Мы через маленькую дверь попадаем в большое помещение, которое наполнено гигантской массой подсолнечных семечек.

- Вы должны были все это сдавать государству, все эти семечки? – спрашиваю я старика.

- Государству? Нет. Их нужно было привозить на сборный пункт для приема.

- Это одно и то же.

- Нет, не сдавали государству. Мы привозили их на пункт приема, – повторил старик.

- Вам за это платили?

– Конечно.

Старик рассказывает, что в этот год был прекрасный урожай подсолнечных семечек. И уборка урожая зерновых тоже хорошо началась. – Но с этой неразберихой, – говорит он, – с этой войной (сначала он говорит по-русски «война», потом добавляет по-румынски «razboiu») – для нас придет беда, если мы не сможем продавать урожай. Коммунисты покупали все у нас, – говорит он.

- Вы наверняка найдете покупателя как до сих пор, – говорю я.

- Как до сих пор? И кого же?

- Вы доставите масляные семечки и зерно на пункт приема, и они вам заплатят за них.

- На советский пункт приема?

- Нет, на немецкий.

- Ах, у вас тоже есть такие пункты приема?

- Естественно.

Старик смотрит вопросительно, вертит шапку в руках, он хотел бы спрашивать дальше, но по нему видно, что он не решается на это.
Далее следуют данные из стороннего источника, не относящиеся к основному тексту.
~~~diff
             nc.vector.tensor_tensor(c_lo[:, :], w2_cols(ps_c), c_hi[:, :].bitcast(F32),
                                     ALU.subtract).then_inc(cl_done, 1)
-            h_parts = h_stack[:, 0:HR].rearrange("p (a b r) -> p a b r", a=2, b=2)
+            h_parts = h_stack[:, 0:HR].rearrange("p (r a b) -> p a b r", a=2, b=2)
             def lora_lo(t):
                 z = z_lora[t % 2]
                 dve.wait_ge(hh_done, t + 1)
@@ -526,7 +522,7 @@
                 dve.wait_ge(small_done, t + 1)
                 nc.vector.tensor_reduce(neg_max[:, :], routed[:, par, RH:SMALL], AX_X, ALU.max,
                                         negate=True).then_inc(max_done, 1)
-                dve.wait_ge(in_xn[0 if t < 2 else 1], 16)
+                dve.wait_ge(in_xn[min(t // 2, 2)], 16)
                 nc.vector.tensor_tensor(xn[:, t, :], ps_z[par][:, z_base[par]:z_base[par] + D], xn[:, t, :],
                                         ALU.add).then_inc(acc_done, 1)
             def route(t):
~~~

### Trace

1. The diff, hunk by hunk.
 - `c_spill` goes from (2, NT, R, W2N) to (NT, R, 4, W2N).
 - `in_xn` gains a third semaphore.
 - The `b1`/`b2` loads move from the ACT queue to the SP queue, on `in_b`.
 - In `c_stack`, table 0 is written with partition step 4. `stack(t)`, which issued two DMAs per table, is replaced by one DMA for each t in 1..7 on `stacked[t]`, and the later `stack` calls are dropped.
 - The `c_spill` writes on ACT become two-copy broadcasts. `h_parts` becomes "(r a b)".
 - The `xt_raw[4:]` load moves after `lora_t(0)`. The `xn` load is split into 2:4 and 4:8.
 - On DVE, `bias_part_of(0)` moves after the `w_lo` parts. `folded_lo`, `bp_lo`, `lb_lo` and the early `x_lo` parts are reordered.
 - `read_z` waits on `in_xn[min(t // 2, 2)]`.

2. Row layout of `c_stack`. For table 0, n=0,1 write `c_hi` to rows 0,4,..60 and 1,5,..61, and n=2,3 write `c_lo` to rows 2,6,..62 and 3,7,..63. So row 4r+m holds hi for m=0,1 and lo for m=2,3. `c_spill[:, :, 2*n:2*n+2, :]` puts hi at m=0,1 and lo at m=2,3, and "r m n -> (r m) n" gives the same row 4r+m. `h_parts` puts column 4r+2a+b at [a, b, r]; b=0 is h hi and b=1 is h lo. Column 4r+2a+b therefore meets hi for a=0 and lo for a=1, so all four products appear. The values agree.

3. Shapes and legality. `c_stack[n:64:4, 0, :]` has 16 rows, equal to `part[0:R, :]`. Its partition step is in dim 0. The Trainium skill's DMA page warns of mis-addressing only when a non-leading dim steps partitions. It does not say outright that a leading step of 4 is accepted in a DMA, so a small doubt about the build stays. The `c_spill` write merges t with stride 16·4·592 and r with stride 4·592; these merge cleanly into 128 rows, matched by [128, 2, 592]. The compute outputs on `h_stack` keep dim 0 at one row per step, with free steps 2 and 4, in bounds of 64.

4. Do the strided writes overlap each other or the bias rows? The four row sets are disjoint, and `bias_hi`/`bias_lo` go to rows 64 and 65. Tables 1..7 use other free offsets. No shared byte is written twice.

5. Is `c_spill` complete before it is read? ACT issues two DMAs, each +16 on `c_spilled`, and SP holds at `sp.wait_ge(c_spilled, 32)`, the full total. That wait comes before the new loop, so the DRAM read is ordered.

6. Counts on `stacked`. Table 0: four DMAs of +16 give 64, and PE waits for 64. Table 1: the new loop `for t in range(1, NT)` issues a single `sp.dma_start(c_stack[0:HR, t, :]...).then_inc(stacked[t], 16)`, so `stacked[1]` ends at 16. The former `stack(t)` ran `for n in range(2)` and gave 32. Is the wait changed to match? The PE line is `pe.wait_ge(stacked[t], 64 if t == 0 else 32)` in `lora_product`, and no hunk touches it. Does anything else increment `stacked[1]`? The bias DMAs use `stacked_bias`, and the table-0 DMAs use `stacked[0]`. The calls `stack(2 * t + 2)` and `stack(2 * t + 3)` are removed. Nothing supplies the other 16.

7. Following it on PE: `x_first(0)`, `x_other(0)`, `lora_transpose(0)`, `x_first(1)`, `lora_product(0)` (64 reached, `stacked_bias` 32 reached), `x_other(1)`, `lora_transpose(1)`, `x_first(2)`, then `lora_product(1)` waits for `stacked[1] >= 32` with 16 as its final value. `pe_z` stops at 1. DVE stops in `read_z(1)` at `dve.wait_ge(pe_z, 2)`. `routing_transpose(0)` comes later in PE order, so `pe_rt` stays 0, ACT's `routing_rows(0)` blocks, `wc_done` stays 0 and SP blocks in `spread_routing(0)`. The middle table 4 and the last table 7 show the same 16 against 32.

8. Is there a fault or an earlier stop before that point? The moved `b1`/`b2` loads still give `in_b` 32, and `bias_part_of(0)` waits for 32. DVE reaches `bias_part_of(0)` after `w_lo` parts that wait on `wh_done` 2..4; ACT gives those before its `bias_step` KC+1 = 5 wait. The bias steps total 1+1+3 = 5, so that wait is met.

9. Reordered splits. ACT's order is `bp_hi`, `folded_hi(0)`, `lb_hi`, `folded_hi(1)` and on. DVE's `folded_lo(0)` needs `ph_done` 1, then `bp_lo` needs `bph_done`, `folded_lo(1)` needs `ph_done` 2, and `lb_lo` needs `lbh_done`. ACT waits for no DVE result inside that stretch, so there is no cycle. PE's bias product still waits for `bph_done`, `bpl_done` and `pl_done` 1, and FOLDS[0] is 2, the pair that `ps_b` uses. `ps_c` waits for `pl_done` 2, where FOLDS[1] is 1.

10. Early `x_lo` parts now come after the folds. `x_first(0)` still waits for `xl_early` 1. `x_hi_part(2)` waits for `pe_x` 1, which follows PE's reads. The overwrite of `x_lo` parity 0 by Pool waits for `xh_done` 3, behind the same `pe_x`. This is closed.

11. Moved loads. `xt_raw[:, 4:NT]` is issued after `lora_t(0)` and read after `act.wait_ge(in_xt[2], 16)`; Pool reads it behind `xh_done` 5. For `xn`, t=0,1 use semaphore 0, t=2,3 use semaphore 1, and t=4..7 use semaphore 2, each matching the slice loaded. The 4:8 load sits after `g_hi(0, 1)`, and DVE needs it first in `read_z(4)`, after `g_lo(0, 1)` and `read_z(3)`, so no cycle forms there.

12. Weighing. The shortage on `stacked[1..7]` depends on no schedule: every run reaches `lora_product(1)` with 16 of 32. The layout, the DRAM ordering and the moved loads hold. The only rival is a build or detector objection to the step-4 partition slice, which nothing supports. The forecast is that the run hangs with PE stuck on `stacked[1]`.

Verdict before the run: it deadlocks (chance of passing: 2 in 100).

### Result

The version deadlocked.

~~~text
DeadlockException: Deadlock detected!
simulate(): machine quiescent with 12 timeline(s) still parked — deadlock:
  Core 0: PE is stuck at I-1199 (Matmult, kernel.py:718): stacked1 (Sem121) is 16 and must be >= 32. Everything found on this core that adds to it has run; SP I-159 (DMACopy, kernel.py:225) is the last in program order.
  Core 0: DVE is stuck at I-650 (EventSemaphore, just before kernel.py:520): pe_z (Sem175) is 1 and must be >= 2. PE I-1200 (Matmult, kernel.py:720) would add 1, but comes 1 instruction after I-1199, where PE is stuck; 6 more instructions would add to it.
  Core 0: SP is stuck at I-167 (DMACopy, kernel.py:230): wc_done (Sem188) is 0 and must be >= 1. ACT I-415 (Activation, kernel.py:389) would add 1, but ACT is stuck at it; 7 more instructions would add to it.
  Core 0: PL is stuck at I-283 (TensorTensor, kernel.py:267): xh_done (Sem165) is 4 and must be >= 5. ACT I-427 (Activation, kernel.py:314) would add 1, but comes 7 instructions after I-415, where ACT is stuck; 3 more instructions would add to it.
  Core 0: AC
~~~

- Сколько у вас лошадей? – спрашиваю я его. Он отвечает, что у них в целом в хозяйстве было пятнадцать лошадей. Лучшие получили большевики. Девять остались ему. Мы пересекаем двор и вступаем в большую конюшню. В яслях стоят семь лошадей. В углу конюшни свален свежий корм: гора травы, зеленого зерна и клевера. Это худые маленькие лошади, растрепанные, с впалыми боками. Меня удивляет, что при таком изобилии кормов в этой местности все лошади здесь в таком плохом состоянии. – Это такая порода, она ни к чему не годится, – говорит старик. Мы идем назад через двор и входим в сарай с сельскохозяйственными машинами. Две молотилки, четыре или пять косилок, я думаю, и трактор. У стены поставлены в ряд канистры с керосином, бензином и машинным маслом. Прежде всего, косилки, как я замечаю, в плохом состоянии. – Да, – говорит мне старик, – отдать их в ремонт или хотя бы купить запчасти к мотору было тяжело и длилось долго. Мы должны были ждать, пока приедут механики из колхоза. Но в колхозе Шофрынканы никогда не было механика. Он должен был приезжать из Кишинева, иногда даже из Балты. Если приезжали в Шофрынканы, то нам говорили: завтра, приезжайте завтра, и вот так машины пришли в негодность. Он качает головой и чешет короткую жесткую белую бороду. – Машины принадлежат вам?

- Молотилки принадлежат колхозу. Мы получаем их только в аренду. Мы должны передавать их дальше в аренду другим дворам, когда жатва. Другие машины принадлежат двору.